La Maison du Jouir

Une fois n’est pas coutume, une petite parcelle directe de ma vie avec cette lettre reçue d’un ami, si sincère que je n’hésite pas à la partager... et oui, on écrit encore ainsi...

Ma chère amie,

Me voici, enfin, revenu de ce long voyage qui me porta à traverser le Pacifique jusqu’aux Marquises où Gauguin vint achever de crever.

Je ne sais plus ce qui me mena jusqu’ici à dire vrai, je ne sais plus, ni même pourquoi je suis parti et après tant de caps, tant d’horizons voilà que je voudrais être en-deçà du langage, juste avant, retrouver la fraîcheur. Je me souviens de la fraîcheur de notre rencontre, d’un certain éclat. Qu’avez-vous fait de cet éclat ? A-t-il survécu à ce que la vie sociale impose ? Exige même ? Je sais que vous me trouverez hardi de vous écrire maintenant, seulement maintenant mais j’ai été retenu, empêché, je me suis finalement empêché de tant de choses ! Mais le temps court plus vite que moi sur le grand océan, je sens qu’il faut me débarrasser comme on débarrasse une table.

Avez-vous lu le livre que Vargas Llosa consacra à Paul Gauguin et son inénarrable grand-mère, Flora Tristan ? Ne le lisez pas ma chère, ne le lisez pas, c’est une sombre fumisterie qui risquerait de vous laisser sur les rotules, vous connaissant, tremblantes de rage.
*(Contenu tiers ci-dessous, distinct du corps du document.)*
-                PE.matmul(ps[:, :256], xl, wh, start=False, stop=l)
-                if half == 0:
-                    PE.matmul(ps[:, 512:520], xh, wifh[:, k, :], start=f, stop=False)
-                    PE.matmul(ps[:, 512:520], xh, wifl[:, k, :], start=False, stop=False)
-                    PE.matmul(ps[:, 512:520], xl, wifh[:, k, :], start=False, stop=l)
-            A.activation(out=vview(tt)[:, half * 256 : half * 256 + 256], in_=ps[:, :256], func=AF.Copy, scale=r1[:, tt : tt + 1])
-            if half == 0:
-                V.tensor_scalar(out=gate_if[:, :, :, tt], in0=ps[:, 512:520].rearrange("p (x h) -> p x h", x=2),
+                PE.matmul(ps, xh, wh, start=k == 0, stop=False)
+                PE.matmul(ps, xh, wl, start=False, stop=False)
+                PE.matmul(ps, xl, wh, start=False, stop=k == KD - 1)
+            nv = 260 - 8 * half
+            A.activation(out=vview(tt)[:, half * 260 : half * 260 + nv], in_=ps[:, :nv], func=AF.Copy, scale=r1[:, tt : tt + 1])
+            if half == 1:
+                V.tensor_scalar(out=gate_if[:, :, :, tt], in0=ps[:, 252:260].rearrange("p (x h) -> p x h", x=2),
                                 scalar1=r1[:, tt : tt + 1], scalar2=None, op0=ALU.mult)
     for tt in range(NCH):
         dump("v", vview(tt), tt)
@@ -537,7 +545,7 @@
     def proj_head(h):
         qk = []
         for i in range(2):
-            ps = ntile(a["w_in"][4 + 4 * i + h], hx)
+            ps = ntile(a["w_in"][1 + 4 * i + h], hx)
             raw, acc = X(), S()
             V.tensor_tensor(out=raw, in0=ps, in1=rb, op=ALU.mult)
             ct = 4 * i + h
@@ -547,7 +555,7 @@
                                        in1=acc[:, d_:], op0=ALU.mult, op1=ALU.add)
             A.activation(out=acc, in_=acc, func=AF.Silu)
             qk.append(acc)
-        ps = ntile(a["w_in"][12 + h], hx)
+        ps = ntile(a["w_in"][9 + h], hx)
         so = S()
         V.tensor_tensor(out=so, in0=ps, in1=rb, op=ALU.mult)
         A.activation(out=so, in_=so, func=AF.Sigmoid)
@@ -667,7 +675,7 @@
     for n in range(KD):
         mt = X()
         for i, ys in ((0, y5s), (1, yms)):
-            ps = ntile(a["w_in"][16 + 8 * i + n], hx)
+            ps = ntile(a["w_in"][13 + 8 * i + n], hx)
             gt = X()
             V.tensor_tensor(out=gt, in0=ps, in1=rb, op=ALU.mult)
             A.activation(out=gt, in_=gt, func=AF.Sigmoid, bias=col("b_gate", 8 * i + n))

La plume est fort belle, les descriptions prenantes au possible et entre les vies parallèles de Flora et de Paul se dessine parfaitement le piège moderne, social, capitaliste, appelez-le comme vous voudrez. Et Vargas Llosa étire la faillite, l’échec de toute tentative, l’égalité est un leurre, l’utopie le luxe d’une bourgeoise aigrie, la peinture de même, quant à la foi elle est absente. Ce type a reçu le prix Nobel "for his cartography of structures of power and his trenchant images of the individual’s resistance, revolt, and defeat". C’est exactement ça, pas une lueur d’espoir, pas d’élévation, la lutte au ras des bottillons, l’art à hauteur de la queue. Ce sombre plumitif qui n’aura jamais saisi de l’art que la décharge et le tumulte sans en rendre jamais l’élévation !

Le soleil va vers ma nuit. Où êtes-vous ? Vous qui sentiez bien avant de comprendre, vous qui partagiez avec moi si intensément l’impérieuse nécessité, l’appel, la quête... alors oui, le paradis pour finir c’est maintenant, jamais bien plus loin et je sais bien que vous le saviez.

Il évoque dans ce livre Arles, et Vincent. Te souviens-tu de cette gare où je t’ai attendue, un matin, il y a des siècles ? Je me souviens de ton sourire avec une présence que rien n’entame. Que cherchions-nous alors ? Et toi, l’as-tu trouvé ? Le paradis peut-être, mais la liberté ?

Comme bien d’autres nostalgiques je me suis tenu devant le vide de la Maison du Jouir où ce cher Paul enjoint pour toujours aux femmes "soyez mystérieuses, soyez amoureuses et vous serez heureuses..." J’étais fort sceptique devant cette invitation. Déçu même voyez-vous. Et sur la route du retour, j’ai pensé à ce que vous m’aviez dit un jour, que le mystère vous ennuie, les mystères de cachoterie, de séduction, d’artifices et de recoins mais que vous vous rendiez au mystère de la vie, avec ou sans majuscule. Si vous vous y êtes réellement rendue, alors vous êtes dans l’amour, et vous êtes heureuse. C’est bien de cela dont il s’agit n’est-ce pas, c’est là l’injonction de Gauguin, qui passe pour une banalité et n’en n’est pas une. Alors pour finir, jouir n’est rien.

Le mystère s’accomplit dans le ventre des femmes et vous donne accès définitivement au sauvage - c’est probablement pour cela que l’avenir de l’humanité vous appartient (si avenir il y a). Nous ne devrions que vous seconder - je sais que vous allez adorer l’idée.

Je vous serre affectueusement dans mes bras, je pense à ce poème de Nazim Hikmet que vous aimez autant que moi je crois, P.L.M.